What the people have said to me about her has been almost entirely by way of question. And the most frequent of these has been whether I, too, wasn't sorry for Cho. To this I answer, with confusion, Yes. When she wept I wanted to--if I didn't; and when she smiled I think I did; but when she laughed I know I did.
For you will remember that at first she laughed oftener than she wept, and at last she wept oftener than she laughed--so one couldn't help it.
And where has she gone? I do not know. I lost sight of her, as you did, that dark night she fled with Trouble and Suzuki from the little, empty, happy house on Higashi Hill, where she was to have had a honeymoon of nine hundred and ninety-nine years!
And is she a fancy, or does she live? Both.
And where is Pinkerton? At least not in the United States navy--if the savage letters I receive from his fellows are true.
Concerning the genesis of the story I know nothing. I think no one ever does. What process of the mind produces such things? What tumult of the emotions sets them going? I do not know. Perhaps it is the sum of one's fancies of life--not altogether sad, not altogether gay, a thing to be borne, often for others whom its leaving would mar. Perhaps the sleepless gods who keep the doors of life did not close them quite upon some other incarnation? For gods who never sleep may sometimes nod.
Finally, what matter?
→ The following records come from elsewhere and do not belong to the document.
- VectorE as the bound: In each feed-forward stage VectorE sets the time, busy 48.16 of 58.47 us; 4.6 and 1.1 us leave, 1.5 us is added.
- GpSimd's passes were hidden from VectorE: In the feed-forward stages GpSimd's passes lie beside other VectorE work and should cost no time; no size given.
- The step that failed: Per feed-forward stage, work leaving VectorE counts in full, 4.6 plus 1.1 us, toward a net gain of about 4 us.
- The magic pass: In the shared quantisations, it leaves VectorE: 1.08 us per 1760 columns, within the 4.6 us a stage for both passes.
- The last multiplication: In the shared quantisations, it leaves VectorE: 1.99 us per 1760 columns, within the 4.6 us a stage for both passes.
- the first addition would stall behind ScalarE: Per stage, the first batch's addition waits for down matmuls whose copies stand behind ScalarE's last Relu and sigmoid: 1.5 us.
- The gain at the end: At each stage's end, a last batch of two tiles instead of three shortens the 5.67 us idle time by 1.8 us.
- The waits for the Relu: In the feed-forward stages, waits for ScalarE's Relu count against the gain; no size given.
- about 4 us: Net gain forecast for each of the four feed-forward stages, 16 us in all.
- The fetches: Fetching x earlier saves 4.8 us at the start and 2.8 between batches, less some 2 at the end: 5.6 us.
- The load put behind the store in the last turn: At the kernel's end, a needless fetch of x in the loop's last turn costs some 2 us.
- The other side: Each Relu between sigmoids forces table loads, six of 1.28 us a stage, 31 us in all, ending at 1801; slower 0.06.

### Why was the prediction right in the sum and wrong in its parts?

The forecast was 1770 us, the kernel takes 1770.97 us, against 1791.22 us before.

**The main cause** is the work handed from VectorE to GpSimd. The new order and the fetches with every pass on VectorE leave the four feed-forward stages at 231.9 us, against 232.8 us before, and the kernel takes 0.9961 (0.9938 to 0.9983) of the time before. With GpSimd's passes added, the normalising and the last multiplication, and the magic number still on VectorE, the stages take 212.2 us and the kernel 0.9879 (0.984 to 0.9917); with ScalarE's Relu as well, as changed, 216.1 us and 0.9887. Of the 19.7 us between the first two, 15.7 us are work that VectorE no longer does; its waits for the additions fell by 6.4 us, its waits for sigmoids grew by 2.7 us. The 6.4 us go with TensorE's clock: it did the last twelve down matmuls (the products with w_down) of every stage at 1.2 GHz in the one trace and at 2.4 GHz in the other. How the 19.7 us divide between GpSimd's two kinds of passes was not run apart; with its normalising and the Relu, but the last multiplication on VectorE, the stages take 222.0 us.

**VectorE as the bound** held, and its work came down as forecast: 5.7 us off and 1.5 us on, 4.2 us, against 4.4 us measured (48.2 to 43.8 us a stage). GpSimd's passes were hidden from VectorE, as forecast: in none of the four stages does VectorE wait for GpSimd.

Here in this book is Cho-Cho-San, born again with all her little sins anew upon her head. And some of these the scribbler who here writes knows as well as they who, long since void of sentiment, sit in their chairs where words are made, and con them, and set them forth, forgetting that there may be something better had for good will and good searching. But there are sins one loves. So I love those of Cho. And I would have this Cho-Cho-San no more perfect than the world has cared to have her.
And this is she. Here is no "revised" edition. It has all the human, all the literary faults it had at first--and, may I hope, still its little charm?
So, Messueurs, Mesdames, I beg here, in your presence, that all the Gods of Luck will smile on this reincarnation!
Gomen nasai. Oitoma itashimasho.
J. L. L.
John Luther Long's Madame Butterfly (1898).